Abstract

Background: The association between atrial fibrillation (AF) detected by implanted cardiac implantable electronic devices (CIEDs) and the incidence of embolic stroke has been reported. However, the cut-off value of new-onset AF duration detected by CIEDs for embolic stroke is still unknown. In previous studies regarding the cut-off value of AF duration, patients who had a history of AF or had received anticoagulant therapies were also included. Therefore, the solo effect of AF on the risk of embolic stroke cannot be reliably evaluated on these studies. The aim of this study is to identify the incidence of embolic stroke in Japanese patients with a CIED and examine the cut-off value of AF duration detected by CIEDs as a risk factor for embolic stroke. Methods: We retrospectively analyzed the database of our CIEDs clinic. Every 6 months, AF events were checked by CIEDs. Patients who had a history of AF or had received anticoagulant therapies before and after a CIED implantation were excluded. We examined the characteristics and incidence of embolic stroke and investigated the relationship between new-onset AF detected by CIEDs and the incidence of embolic stroke.
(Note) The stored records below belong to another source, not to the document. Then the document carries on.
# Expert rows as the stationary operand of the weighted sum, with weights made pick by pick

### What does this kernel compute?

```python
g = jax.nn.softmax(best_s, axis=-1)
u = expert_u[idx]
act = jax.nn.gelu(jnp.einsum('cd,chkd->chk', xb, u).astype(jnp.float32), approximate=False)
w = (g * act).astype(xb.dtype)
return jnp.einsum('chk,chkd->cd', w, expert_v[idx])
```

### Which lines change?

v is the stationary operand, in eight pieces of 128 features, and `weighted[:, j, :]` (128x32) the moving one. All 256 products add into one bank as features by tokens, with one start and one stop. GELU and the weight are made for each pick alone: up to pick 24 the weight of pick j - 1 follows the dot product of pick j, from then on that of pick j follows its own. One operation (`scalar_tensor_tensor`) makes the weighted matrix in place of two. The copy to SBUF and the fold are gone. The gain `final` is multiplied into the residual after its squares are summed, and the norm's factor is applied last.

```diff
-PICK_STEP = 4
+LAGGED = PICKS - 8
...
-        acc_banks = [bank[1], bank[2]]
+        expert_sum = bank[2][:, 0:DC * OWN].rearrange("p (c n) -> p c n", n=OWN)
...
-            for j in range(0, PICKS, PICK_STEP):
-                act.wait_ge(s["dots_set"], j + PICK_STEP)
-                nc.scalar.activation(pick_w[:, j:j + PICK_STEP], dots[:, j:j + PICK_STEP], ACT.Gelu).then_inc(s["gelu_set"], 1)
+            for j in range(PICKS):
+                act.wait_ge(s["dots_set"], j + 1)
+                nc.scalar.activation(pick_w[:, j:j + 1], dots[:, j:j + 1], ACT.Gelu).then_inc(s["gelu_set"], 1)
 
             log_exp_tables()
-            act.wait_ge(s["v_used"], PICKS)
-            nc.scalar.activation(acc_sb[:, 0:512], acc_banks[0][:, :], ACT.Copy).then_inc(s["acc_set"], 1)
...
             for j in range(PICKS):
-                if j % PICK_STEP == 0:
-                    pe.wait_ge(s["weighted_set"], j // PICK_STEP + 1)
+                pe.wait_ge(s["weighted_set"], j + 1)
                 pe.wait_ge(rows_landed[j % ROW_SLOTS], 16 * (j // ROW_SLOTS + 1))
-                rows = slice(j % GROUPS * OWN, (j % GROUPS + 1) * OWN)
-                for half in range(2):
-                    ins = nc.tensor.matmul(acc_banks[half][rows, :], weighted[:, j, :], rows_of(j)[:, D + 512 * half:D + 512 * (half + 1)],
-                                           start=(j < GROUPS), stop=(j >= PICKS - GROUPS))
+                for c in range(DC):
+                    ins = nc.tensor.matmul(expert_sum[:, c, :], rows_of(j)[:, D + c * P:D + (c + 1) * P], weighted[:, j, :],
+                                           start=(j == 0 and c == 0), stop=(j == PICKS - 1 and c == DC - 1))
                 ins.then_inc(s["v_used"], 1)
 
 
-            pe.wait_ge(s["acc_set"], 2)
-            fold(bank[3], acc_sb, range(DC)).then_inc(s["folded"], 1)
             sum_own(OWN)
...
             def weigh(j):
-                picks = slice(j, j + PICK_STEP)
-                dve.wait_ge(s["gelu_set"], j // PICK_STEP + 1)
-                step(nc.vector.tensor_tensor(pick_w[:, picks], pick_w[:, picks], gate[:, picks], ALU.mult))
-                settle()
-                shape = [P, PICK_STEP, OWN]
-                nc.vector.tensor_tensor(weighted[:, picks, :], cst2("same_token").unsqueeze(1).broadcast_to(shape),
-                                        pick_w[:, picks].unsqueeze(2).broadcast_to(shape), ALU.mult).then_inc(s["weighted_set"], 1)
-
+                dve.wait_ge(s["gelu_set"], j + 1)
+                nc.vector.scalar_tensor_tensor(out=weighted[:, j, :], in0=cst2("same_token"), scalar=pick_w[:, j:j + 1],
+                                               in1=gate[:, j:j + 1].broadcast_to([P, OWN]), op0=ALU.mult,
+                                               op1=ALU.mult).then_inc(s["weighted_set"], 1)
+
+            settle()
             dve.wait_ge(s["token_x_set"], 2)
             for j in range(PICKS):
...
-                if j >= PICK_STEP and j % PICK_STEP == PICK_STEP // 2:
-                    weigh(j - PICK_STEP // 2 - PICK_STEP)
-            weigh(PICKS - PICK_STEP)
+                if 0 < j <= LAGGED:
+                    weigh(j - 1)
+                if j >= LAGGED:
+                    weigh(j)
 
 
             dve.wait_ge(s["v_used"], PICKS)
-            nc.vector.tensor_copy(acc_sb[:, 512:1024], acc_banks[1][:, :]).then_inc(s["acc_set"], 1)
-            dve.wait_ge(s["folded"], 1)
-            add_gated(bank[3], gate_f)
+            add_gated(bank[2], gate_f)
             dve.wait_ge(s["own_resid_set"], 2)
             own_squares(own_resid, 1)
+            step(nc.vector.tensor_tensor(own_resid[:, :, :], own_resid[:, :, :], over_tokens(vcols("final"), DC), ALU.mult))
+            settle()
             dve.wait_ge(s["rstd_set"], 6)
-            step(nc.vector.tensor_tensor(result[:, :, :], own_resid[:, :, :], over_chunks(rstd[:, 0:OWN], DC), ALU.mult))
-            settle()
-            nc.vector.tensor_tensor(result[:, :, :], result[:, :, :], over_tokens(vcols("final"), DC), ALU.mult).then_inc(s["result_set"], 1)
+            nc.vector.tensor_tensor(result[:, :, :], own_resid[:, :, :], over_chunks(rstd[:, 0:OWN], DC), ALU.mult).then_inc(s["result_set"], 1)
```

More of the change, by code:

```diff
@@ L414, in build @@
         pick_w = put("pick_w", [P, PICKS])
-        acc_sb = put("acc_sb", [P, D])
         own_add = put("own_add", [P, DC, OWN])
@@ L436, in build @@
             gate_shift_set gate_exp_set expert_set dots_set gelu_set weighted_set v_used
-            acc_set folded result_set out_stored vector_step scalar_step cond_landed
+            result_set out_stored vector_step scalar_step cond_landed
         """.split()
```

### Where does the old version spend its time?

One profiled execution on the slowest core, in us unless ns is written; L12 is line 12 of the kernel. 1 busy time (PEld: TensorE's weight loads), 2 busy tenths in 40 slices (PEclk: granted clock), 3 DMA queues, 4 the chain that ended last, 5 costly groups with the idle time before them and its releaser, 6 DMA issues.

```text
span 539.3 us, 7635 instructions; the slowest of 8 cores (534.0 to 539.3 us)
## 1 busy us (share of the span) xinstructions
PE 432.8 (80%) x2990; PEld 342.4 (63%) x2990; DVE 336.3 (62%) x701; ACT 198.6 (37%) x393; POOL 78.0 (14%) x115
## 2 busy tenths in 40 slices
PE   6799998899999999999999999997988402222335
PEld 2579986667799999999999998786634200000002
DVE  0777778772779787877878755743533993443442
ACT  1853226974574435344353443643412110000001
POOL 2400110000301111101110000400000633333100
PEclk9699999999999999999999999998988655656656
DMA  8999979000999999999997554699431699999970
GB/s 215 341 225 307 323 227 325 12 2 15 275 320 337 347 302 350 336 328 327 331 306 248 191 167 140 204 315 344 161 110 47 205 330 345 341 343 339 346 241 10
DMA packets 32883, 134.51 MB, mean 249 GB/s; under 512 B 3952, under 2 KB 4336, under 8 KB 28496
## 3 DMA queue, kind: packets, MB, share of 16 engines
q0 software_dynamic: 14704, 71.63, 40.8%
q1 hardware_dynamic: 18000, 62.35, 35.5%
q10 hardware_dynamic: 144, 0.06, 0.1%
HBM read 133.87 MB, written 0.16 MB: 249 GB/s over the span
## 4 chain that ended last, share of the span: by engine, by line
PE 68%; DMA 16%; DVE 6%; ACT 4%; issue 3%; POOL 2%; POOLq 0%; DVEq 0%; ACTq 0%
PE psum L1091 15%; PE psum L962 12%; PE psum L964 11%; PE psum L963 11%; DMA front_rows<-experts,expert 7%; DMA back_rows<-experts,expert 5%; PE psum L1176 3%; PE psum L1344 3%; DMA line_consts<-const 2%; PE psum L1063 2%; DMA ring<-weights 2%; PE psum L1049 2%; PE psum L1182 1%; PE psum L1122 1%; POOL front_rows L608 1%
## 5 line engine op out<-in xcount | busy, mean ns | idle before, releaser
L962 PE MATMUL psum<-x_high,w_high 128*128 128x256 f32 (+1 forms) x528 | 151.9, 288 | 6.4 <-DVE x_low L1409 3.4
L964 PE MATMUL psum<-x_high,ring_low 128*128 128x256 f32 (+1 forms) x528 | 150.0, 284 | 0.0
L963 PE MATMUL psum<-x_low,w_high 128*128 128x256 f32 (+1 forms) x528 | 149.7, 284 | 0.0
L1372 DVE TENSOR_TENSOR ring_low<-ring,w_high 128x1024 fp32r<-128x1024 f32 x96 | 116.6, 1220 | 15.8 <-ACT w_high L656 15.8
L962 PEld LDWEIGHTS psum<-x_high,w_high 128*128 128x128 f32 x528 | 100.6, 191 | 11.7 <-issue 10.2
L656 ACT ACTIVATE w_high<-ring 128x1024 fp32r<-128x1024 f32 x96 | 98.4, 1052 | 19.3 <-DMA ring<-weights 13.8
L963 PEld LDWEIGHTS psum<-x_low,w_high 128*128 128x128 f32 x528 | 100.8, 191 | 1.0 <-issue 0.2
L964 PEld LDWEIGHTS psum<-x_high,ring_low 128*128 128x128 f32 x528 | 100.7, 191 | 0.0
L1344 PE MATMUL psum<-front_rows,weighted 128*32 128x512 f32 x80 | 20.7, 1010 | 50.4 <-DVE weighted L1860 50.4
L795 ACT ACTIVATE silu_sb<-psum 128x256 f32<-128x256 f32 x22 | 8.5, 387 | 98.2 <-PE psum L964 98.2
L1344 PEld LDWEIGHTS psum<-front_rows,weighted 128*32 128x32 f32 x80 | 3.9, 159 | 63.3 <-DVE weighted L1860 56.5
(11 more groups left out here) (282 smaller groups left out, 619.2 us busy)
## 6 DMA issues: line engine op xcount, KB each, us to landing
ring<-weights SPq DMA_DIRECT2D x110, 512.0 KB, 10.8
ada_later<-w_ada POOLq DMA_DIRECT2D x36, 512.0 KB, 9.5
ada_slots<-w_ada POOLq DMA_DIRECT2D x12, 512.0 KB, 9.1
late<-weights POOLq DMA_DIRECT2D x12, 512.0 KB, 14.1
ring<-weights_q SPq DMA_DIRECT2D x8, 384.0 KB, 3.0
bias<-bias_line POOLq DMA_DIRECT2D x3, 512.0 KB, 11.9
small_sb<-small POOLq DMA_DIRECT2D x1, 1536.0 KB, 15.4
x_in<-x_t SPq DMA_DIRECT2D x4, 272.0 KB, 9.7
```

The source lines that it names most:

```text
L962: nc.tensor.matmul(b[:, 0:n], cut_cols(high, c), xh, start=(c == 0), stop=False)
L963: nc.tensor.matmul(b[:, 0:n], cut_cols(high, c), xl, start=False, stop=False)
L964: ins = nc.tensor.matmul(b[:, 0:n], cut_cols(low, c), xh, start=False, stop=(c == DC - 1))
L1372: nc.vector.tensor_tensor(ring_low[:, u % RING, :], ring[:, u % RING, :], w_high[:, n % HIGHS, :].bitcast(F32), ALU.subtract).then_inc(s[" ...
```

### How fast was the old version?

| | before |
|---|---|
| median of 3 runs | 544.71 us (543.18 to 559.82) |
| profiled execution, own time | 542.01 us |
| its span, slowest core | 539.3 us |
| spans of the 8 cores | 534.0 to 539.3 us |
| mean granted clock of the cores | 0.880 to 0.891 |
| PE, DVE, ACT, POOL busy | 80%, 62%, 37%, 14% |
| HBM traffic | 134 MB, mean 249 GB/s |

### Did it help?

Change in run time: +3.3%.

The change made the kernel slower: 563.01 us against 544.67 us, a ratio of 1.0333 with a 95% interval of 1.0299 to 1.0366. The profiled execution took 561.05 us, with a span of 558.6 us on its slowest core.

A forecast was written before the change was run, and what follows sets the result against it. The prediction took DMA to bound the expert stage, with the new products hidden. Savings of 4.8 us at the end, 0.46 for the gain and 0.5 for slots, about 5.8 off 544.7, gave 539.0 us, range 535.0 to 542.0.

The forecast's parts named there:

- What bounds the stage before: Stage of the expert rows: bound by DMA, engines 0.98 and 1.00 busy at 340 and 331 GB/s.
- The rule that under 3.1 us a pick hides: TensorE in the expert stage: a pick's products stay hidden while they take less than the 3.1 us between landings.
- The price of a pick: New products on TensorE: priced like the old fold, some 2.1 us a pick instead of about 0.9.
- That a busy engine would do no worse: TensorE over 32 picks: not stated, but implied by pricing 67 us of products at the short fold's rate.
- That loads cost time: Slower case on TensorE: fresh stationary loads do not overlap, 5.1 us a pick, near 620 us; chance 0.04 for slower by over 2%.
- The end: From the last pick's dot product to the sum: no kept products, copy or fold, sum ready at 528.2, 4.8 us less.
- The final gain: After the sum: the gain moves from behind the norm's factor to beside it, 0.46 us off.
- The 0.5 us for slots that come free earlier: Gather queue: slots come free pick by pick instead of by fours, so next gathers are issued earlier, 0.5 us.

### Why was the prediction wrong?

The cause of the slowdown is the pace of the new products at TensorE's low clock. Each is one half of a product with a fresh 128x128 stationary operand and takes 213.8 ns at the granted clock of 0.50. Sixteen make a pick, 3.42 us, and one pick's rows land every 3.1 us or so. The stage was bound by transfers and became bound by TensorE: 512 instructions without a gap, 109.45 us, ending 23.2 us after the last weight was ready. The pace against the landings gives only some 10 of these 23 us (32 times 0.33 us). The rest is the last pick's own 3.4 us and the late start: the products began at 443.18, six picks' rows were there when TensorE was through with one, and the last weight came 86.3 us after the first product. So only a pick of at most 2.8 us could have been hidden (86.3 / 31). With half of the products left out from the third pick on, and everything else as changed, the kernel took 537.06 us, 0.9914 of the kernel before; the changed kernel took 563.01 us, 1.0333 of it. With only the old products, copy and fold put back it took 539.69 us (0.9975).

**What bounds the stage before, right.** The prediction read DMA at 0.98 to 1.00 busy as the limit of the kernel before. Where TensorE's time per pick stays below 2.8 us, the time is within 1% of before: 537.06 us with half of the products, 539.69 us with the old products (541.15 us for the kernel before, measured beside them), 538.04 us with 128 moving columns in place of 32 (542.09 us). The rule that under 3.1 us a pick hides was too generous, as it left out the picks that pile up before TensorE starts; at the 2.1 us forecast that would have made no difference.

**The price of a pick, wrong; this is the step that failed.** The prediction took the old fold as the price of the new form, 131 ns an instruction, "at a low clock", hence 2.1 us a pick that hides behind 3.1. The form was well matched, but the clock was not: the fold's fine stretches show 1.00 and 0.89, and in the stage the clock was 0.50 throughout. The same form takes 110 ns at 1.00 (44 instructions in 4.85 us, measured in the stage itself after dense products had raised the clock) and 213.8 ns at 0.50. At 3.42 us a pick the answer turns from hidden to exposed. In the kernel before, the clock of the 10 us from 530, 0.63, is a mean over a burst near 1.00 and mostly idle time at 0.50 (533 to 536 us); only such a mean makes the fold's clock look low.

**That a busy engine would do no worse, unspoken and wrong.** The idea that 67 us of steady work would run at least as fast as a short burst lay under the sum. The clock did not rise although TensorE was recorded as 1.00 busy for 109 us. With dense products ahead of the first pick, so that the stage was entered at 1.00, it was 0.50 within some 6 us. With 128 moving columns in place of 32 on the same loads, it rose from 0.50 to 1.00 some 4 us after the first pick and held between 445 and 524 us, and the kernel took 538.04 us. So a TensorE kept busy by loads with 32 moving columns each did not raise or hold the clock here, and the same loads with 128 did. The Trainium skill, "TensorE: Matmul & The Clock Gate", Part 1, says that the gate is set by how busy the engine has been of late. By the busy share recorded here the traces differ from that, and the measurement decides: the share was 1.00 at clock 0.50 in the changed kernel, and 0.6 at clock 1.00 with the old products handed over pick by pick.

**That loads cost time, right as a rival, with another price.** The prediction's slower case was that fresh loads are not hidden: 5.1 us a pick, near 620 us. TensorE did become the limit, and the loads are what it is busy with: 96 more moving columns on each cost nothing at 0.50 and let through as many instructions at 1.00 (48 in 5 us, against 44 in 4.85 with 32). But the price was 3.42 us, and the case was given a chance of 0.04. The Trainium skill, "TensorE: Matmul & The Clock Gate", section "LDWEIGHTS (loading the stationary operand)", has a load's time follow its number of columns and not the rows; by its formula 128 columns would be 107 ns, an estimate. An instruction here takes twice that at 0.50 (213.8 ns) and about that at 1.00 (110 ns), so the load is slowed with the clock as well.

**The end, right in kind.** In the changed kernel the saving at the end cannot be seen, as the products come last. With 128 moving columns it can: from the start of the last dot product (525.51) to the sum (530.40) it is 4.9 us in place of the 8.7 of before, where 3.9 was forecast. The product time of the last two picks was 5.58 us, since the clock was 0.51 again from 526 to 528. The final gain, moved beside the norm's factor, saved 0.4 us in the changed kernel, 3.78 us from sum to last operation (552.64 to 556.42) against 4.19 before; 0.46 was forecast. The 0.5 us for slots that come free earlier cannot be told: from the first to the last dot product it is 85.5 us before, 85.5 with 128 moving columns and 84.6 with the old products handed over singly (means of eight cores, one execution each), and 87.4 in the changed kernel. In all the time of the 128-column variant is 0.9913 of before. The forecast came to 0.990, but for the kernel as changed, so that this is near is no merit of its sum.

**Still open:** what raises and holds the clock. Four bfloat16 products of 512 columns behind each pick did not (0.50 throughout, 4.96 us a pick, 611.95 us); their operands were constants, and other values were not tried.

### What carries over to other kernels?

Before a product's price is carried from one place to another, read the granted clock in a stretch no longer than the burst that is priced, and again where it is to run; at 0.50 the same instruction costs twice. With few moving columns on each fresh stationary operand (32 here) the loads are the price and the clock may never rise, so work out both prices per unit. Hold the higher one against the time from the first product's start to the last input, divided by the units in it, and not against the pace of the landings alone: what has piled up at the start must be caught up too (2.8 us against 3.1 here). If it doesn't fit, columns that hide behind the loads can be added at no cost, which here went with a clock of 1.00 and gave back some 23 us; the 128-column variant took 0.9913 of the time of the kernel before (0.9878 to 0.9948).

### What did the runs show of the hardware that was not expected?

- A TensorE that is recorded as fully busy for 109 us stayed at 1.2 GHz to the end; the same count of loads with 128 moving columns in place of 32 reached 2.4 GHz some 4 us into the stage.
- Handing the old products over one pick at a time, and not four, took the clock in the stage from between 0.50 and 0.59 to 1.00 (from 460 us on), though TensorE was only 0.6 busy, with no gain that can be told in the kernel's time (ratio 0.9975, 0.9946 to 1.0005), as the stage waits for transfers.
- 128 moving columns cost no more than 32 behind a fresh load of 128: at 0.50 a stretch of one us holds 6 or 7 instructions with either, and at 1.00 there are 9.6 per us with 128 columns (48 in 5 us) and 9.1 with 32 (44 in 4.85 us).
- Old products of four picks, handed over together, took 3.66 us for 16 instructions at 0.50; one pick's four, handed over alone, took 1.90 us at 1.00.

Results: We enrolled 710 consecutive patients who were followed-up at our CIED clinic. We excluded 360 patients who had a history of AF or had received anticoagulant therapies. Finally, 350 patients (follow-up period, 75±58 months; age, 70±16 years) were included in this study. During the follow-up period, 24 patients (6.9%) had embolic stroke. Receiver-operating characteristic curve analysis confirmed that 30 seconds was the best cut-off value of AF duration detected by CIEDs for embolic stroke (AUC = 0.72). Multivariate analysis demonstrated that independent predictors for embolic stroke were left atrial diameter ≥40mm (p=0.019), new-onset AF ≥ 30 seconds (p = 0.0016). Conclusion: AF episodes lasting for ≥ 30 seconds was the risk factor of embolic stroke. We should evaluate AF burden carefully in this population.